Thomas laughed and went to make breakfast. By the time he and Jamie were tucking in to something substantial, the door to the dining chamber creaked open again. Fulbert and Hugh vanished. Ambrose looked primed to flee, but sat back down when he saw it was only Victoria.
Only Victoria.
Connor looked at her and felt his mouth go dry.
By the saints, the wench was fetching, even with her hair slept on and in wild disarray.
And she sat, without even the barest of hesitations, next to him.
It wasn’t as if there weren’t other places vacant. Of course, Hugh and Fulbert took care of those other empty seats immediately after she sat down, but no matter. She had chosen the place next to him.
And then she smiled at him. “You’re awake early.”
Thomas spewed his tea all over his breakfast. “And how,” he gurgled unattractively, “would you know that?”
Victoria looked at her brother with distaste. “Clean up the table, would you?”
“How would you know that his appearance at breakfast today is any earlier than any other day?”
“I know just because I know and the how of it is none of your business.”
Thomas fetched a rag and returned with it, his eyes twinkling with an unholy amusement. “I see.”

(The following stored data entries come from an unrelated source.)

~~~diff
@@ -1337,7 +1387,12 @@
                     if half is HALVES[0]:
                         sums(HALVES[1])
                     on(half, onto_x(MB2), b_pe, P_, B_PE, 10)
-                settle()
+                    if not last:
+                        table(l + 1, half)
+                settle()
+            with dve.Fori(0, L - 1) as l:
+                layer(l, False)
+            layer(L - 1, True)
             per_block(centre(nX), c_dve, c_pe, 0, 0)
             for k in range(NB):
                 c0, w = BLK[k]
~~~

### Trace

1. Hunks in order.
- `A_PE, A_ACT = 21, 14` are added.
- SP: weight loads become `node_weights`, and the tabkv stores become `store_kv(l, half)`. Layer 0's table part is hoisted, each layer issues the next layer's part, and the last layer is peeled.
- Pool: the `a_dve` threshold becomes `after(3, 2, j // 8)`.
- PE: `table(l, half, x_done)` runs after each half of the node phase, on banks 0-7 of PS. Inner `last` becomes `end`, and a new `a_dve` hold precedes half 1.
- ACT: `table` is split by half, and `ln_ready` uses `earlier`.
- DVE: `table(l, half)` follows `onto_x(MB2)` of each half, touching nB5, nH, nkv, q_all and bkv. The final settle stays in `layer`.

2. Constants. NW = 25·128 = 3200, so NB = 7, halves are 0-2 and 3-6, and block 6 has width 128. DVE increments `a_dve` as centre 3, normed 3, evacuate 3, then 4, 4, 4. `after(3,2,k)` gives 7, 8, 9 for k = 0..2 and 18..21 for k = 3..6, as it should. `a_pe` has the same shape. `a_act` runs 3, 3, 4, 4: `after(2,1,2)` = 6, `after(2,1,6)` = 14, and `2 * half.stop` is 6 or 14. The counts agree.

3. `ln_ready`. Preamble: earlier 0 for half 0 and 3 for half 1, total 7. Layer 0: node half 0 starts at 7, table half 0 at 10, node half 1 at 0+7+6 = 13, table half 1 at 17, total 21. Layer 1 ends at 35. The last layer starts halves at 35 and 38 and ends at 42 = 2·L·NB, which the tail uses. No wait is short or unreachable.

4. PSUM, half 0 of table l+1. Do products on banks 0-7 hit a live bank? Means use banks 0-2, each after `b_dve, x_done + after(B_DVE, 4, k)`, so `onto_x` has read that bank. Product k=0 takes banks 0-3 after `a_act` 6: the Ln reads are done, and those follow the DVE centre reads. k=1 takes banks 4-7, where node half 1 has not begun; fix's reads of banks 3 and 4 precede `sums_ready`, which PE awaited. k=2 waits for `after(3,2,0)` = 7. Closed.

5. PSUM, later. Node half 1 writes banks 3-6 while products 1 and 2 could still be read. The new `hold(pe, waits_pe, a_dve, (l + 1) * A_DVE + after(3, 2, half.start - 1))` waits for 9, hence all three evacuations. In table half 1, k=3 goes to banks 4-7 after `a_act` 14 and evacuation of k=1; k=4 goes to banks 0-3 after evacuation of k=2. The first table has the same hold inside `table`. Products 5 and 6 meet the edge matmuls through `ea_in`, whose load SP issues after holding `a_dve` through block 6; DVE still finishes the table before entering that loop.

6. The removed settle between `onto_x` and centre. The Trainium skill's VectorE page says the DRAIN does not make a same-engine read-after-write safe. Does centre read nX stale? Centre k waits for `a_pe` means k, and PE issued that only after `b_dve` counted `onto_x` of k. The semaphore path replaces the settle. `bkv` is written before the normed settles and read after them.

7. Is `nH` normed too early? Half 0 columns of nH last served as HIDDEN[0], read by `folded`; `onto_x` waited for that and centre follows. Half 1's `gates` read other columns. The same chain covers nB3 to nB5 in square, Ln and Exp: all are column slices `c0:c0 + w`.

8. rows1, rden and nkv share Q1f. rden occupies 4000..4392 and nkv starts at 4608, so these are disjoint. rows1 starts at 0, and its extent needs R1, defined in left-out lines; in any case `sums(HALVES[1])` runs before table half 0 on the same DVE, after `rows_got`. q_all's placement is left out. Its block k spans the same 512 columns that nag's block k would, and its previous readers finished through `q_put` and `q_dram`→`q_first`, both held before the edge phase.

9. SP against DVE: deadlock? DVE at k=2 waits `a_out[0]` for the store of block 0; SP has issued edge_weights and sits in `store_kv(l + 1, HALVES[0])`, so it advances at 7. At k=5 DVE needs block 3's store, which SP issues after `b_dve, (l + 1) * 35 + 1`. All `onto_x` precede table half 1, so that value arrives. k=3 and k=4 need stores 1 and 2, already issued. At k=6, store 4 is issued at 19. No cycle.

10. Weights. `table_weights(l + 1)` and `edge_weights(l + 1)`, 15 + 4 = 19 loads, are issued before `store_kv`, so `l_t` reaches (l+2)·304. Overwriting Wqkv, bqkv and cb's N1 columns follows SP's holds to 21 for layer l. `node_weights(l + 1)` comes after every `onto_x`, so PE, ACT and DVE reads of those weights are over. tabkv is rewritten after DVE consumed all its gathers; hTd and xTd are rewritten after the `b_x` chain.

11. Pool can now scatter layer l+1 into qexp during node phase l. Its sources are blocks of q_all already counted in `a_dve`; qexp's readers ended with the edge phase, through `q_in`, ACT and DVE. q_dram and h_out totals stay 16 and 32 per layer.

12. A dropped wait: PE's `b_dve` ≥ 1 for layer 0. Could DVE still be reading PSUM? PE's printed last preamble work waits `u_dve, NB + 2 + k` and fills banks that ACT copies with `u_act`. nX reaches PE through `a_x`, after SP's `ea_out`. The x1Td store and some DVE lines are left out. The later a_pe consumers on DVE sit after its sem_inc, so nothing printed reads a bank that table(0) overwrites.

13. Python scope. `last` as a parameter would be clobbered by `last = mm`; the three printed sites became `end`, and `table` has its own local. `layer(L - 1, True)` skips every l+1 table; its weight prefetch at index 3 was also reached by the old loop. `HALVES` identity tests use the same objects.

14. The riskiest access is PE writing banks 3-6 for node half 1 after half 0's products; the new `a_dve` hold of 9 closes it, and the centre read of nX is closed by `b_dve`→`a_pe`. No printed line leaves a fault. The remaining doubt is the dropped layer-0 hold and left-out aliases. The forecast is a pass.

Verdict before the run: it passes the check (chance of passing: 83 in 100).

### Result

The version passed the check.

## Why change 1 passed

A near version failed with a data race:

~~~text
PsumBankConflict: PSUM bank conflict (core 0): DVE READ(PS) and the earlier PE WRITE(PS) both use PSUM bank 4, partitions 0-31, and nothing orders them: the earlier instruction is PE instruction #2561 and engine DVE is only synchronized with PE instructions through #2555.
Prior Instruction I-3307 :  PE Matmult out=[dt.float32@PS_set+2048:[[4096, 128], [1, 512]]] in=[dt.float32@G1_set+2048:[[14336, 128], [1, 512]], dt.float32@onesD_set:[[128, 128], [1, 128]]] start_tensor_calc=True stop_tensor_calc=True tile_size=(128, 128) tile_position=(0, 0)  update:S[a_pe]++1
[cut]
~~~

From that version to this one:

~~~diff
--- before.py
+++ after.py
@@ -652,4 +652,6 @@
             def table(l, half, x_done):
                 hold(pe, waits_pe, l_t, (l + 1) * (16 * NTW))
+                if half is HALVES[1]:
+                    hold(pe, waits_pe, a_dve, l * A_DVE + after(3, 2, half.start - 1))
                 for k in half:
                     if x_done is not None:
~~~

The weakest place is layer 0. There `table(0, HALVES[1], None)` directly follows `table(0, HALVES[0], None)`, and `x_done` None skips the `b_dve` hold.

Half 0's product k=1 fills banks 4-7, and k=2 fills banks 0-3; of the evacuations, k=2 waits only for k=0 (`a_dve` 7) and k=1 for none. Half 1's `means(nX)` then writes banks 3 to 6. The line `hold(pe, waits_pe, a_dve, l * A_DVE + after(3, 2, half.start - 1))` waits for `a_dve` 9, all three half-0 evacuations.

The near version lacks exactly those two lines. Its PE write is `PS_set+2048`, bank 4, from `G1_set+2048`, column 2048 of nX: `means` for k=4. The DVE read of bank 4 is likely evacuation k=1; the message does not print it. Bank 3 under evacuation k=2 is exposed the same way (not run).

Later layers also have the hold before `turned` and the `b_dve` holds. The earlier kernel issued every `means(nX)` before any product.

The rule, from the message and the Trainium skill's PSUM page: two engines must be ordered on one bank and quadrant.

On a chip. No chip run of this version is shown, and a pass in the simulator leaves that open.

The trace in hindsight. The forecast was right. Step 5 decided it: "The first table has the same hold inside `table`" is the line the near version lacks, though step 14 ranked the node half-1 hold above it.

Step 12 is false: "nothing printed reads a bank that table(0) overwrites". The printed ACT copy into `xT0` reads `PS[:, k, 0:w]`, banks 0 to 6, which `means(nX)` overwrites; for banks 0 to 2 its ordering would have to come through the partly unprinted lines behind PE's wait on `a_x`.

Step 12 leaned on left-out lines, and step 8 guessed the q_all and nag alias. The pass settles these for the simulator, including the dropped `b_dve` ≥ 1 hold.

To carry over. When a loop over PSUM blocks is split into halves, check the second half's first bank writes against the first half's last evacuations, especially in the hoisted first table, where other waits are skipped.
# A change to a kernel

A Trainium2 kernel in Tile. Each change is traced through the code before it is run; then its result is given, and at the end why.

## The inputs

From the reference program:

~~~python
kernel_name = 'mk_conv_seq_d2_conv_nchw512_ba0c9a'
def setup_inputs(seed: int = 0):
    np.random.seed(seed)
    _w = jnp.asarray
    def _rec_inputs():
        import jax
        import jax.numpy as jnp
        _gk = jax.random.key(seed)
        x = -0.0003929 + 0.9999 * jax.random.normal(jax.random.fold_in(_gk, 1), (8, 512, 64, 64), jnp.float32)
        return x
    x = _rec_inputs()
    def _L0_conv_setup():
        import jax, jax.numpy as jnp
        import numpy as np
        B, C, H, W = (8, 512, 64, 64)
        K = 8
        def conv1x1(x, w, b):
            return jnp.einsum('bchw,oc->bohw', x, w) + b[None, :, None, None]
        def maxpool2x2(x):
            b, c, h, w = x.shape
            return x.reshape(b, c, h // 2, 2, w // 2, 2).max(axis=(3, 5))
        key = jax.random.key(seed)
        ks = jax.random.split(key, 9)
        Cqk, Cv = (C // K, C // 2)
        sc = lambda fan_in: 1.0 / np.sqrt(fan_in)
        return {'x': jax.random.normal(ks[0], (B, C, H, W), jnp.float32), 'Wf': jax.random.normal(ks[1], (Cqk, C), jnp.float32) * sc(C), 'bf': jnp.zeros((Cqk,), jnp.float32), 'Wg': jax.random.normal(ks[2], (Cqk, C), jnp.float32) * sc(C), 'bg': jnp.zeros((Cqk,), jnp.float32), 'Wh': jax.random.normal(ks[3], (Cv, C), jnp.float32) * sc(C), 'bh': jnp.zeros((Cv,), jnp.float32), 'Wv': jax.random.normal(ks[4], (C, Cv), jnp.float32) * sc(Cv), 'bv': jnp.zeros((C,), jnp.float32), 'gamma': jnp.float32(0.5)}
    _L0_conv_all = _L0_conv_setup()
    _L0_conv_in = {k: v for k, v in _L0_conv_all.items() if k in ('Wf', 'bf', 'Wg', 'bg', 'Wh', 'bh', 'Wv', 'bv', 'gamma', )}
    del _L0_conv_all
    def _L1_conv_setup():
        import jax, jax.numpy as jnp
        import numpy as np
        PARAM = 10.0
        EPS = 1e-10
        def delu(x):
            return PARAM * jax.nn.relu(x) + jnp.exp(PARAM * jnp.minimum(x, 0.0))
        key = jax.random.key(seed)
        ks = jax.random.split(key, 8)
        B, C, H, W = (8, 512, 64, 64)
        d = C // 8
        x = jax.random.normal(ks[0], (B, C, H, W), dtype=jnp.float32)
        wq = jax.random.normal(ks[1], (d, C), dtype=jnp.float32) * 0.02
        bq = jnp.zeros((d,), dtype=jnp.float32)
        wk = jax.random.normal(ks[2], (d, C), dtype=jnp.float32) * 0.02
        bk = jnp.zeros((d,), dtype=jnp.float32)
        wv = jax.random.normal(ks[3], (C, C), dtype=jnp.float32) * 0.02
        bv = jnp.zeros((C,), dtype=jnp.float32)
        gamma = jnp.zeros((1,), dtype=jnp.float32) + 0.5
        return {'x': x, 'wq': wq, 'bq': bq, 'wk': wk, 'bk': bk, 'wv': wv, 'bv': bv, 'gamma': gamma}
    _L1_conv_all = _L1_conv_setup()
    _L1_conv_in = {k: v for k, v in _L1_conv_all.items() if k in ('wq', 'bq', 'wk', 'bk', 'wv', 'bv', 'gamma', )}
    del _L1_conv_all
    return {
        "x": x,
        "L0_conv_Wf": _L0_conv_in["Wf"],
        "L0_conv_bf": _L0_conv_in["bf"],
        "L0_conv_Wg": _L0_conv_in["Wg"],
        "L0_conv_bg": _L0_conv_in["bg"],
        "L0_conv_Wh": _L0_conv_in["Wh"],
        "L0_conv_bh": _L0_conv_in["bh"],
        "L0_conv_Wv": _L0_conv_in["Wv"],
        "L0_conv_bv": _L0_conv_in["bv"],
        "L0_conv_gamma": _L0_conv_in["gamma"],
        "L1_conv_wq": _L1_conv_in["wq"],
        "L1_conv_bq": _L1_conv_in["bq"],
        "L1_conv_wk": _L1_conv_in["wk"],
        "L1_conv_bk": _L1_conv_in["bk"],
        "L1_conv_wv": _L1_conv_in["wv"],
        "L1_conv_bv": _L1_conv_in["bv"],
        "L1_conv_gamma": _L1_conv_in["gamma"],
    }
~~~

Victoria took the rag from him, cleaned the table, then flung the sopping wet cloth with great force into Thomas’s face.
“Well done,” Connor said approvingly.
Thomas grinned unrepentantly. “She’s not usually this friendly with her bodyguards.”
Friendly. There went that word again. Connor looked at Victoria. “Bodyguard?”
“You know,” Thomas said, “like a garrison knight committed to looking after only one person until he’s relieved of his duties. Bodyguard.”
Bodyguard. Connor turned the word over in his mind. Was that how she considered him? Then again, hadn’t he only offered to protect her?
Nothing more . . .
“Connor’s not my bodyguard,” she snapped.
“Then what is he?”
She seemed to be having trouble speaking. Connor watched her and wondered at the sudden redness of her cheeks.
“Are you unwell?” he demanded. “Poisoned?”
“At a loss for words?” Thomas asked politely.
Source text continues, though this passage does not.